Disney supprime Nautilus de ses plateformes de streaming et espère vendre un drame sous-marin tourné dans le Queensland à un rival

Bien que le montant exact de sa contribution reste confidentiel, les agences cinématographiques d’État contribueraient généralement à hauteur d’environ 10 pour cent aux dépenses locales d’une production étrangère.

En fait, cela signifie que les contribuables australiens ont probablement contribué à environ 40 % du budget de 96 millions de dollars, soit environ 38 millions de dollars.

Il n’y a rien d’inhabituel là-dedans.

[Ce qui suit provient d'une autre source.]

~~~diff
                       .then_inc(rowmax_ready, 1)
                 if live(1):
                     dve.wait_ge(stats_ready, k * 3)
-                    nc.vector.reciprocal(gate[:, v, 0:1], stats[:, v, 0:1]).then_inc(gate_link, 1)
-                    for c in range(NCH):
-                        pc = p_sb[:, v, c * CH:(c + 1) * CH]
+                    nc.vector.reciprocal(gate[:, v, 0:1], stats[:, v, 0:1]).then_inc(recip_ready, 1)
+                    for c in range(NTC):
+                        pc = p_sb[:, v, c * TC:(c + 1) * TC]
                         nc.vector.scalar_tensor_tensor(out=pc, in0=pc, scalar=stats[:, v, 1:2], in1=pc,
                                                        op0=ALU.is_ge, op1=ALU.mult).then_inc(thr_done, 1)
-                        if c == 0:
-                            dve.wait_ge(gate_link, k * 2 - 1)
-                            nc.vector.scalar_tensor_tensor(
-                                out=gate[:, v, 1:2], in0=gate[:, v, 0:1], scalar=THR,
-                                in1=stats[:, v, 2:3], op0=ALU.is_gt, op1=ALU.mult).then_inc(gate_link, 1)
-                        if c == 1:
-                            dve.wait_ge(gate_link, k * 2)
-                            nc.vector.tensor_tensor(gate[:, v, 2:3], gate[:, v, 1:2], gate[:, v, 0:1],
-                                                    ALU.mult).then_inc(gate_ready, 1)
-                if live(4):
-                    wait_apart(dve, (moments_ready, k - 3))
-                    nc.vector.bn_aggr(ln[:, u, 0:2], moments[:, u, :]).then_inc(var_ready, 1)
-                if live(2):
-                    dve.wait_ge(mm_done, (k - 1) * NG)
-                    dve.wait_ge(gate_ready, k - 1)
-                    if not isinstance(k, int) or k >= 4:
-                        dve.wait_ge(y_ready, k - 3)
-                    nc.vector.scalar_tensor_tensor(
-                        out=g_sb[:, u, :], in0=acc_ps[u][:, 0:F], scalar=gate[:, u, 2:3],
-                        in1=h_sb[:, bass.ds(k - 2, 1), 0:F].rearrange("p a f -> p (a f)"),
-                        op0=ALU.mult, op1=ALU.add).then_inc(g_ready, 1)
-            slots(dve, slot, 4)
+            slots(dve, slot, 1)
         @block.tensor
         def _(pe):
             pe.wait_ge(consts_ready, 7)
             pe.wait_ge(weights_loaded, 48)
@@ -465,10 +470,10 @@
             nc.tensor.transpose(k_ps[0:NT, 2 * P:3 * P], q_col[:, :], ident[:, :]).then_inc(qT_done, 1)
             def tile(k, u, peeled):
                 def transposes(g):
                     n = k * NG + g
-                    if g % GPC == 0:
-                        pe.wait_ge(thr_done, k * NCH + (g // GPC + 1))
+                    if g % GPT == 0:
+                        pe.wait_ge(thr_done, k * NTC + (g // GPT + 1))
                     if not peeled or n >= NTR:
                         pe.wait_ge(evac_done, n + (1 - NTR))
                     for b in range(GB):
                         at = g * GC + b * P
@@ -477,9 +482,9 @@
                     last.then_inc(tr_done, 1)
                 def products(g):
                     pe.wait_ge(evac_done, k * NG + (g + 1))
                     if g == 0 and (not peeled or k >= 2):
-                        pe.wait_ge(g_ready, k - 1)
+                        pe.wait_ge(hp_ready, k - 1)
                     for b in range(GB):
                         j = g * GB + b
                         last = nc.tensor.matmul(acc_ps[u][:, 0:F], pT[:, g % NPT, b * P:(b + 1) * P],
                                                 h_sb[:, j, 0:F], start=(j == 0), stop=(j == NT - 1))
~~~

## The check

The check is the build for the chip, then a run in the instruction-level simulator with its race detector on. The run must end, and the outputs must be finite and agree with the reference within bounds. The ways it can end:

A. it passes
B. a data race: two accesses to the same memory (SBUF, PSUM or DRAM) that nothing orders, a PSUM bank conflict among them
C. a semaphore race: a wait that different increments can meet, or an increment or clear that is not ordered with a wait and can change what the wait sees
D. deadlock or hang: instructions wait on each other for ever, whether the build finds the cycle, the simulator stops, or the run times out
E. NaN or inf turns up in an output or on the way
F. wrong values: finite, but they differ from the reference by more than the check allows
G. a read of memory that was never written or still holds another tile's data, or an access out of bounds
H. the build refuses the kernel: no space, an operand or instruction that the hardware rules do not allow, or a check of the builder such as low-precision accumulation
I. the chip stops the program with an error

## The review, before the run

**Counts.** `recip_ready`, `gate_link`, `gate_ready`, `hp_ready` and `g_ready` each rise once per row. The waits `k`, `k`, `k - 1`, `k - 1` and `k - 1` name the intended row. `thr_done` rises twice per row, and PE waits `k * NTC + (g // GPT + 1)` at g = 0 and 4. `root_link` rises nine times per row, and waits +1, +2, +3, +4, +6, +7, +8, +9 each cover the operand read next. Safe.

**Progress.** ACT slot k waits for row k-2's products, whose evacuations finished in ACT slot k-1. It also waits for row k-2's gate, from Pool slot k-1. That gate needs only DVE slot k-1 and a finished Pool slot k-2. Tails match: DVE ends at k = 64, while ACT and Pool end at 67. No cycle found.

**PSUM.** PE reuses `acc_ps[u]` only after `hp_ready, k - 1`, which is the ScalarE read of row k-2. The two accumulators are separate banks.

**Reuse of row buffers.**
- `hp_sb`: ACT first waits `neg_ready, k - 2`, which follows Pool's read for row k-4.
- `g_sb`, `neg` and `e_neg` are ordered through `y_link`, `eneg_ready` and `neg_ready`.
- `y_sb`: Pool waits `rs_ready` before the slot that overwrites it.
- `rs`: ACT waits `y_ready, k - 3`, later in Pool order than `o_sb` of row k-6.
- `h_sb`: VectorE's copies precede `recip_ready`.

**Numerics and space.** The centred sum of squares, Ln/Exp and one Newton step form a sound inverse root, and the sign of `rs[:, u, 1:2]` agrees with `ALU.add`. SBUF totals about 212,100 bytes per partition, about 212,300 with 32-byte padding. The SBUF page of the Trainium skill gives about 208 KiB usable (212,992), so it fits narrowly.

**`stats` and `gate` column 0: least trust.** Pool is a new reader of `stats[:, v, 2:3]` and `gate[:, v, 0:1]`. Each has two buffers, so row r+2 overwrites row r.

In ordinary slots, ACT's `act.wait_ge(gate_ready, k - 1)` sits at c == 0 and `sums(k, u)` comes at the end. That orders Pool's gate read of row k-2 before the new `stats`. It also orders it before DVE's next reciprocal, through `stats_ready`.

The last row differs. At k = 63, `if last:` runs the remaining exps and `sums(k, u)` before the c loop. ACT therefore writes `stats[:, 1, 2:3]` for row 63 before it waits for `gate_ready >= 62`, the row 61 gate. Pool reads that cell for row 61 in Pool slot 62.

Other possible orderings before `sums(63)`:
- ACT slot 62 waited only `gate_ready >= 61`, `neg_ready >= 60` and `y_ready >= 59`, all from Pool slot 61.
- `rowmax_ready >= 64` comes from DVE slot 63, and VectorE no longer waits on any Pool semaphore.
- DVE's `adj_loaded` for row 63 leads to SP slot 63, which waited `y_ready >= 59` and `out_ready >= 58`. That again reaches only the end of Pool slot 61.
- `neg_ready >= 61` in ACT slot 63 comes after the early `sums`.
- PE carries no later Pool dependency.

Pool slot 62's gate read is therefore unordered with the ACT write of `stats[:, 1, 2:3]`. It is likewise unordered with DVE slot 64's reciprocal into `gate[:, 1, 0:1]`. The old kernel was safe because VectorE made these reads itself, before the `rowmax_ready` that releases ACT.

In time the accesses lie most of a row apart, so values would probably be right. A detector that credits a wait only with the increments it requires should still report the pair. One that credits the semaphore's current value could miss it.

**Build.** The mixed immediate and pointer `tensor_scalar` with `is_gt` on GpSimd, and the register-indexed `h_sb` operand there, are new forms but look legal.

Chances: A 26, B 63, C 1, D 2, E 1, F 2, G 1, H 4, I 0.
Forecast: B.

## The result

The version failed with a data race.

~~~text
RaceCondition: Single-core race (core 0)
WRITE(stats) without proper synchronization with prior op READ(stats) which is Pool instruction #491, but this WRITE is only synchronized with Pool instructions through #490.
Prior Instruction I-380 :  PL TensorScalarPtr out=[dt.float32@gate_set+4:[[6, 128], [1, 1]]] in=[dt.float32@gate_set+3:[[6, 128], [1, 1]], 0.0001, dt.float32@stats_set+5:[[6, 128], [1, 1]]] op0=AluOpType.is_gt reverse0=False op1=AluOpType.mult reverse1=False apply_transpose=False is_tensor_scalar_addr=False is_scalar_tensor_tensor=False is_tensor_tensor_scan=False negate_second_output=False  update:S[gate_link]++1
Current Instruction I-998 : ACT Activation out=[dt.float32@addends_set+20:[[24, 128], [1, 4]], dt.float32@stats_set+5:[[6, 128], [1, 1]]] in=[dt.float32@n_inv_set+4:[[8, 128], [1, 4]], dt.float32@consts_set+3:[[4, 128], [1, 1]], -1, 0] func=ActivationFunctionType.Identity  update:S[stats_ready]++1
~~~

Les gouvernements des États et fédéraux des deux bords ont compris l’intérêt de subventionner les productions étrangères en raison de l’ampleur des dépenses et des emplois qu’elles génèrent sur de courtes périodes, de leur effet multiplicateur substantiel sur l’économie et du fait qu’une bonne partie de la subvention est récupérable. via des impôts sur les particuliers et les entreprises employés sur ces productions.

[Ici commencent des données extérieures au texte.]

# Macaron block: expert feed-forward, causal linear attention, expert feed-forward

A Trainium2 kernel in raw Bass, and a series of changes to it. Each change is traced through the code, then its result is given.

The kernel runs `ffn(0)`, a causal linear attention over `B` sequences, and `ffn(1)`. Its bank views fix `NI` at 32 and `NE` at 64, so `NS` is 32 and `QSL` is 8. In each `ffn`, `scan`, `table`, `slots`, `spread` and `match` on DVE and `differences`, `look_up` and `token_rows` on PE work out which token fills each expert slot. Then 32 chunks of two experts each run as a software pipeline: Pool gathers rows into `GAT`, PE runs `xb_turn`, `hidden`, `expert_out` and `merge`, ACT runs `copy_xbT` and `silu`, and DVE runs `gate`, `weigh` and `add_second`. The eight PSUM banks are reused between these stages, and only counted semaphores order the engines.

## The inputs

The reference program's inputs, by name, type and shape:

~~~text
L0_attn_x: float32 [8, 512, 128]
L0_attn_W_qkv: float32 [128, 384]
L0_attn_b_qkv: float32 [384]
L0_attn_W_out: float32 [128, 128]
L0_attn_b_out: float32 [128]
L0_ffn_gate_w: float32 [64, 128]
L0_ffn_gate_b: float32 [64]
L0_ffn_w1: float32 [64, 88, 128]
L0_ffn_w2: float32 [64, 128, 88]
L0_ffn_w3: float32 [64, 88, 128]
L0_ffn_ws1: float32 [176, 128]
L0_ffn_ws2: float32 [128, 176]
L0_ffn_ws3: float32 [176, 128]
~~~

Mais lorsqu’une production est abandonnée par sa société mère avant que quiconque ait eu la chance de la voir, cela soulève la question de savoir s’il y a un bénéfice au-delà de cette activité économique à court terme.

La formation professionnelle de l’équipe et la visibilité des acteurs sont des arguments de vente clés pour souscrire des productions étrangères. Mais il est difficile de mettre une production fantôme sur votre CV ou votre bobine d’émission.

Il y a cependant un certain espoir pour les acteurs et l’équipe de Nautilecontrairement à ceux touchés par la récente décision d’Apple de supprimer son gros budget Métropole avant qu’une image ait été prise.

Des sources au sein de l’entreprise, qui n’étaient pas autorisées à s’exprimer officiellement, ont suggéré la décision de ne pas programmer Nautile a été motivé en grande partie par des inquiétudes concernant les coûts supplémentaires de commercialisation de la série.

La post-production sera cependant encore terminée, dans l’optique que Disney le vende à un streamer ou un diffuseur rival.

Cela est conforme à un changement de stratégie signalé pour la première fois en mars par Iger. « Si nous arrivons à un point où nous avons besoin de moins de contenu pour ces plateformes et que nous avons toujours la capacité de produire ce contenu, pourquoi ne pas l’utiliser pour augmenter nos revenus », a-t-il déclaré.

Il convient de noter que ce n’est pas la première fois que les tentatives de Disney visant à porter à l’écran une nouvelle adaptation du roman de Vernes échouent.

Début 2013, des rumeurs circulaient selon lesquelles David Fincher se rendait en Australie pour tourner une version long métrage de 20 000 lieues avec Brad Pitt prêt à jouer. En avril, l’affaire était conclue, grâce à une subvention de 21,6 millions de dollars à Disney, annoncée conjointement par le nouveau ministre des Arts, Tony Burke, et la Première ministre Julia Gillard. En mai, Pitt avait quitté le projet.

Ce navire étant échoué, Disney a fait pression pour conserver la subvention, mais la réaffecter à une autre aventure maritime, Pirates des Caraïbes : Les hommes morts ne racontent aucune histoire. En septembre 2014, elle avait eu gain de cause.

Screen Queensland et Disney ont tous deux refusé de commenter cette histoire. Le gouvernement fédéral a répondu par une brève déclaration affirmant Nautile avait « créé plus de 1 600 emplois pour les acteurs et l’équipe australienne et fait appel à plus de 1 290 entreprises australiennes comme prestataires de services ».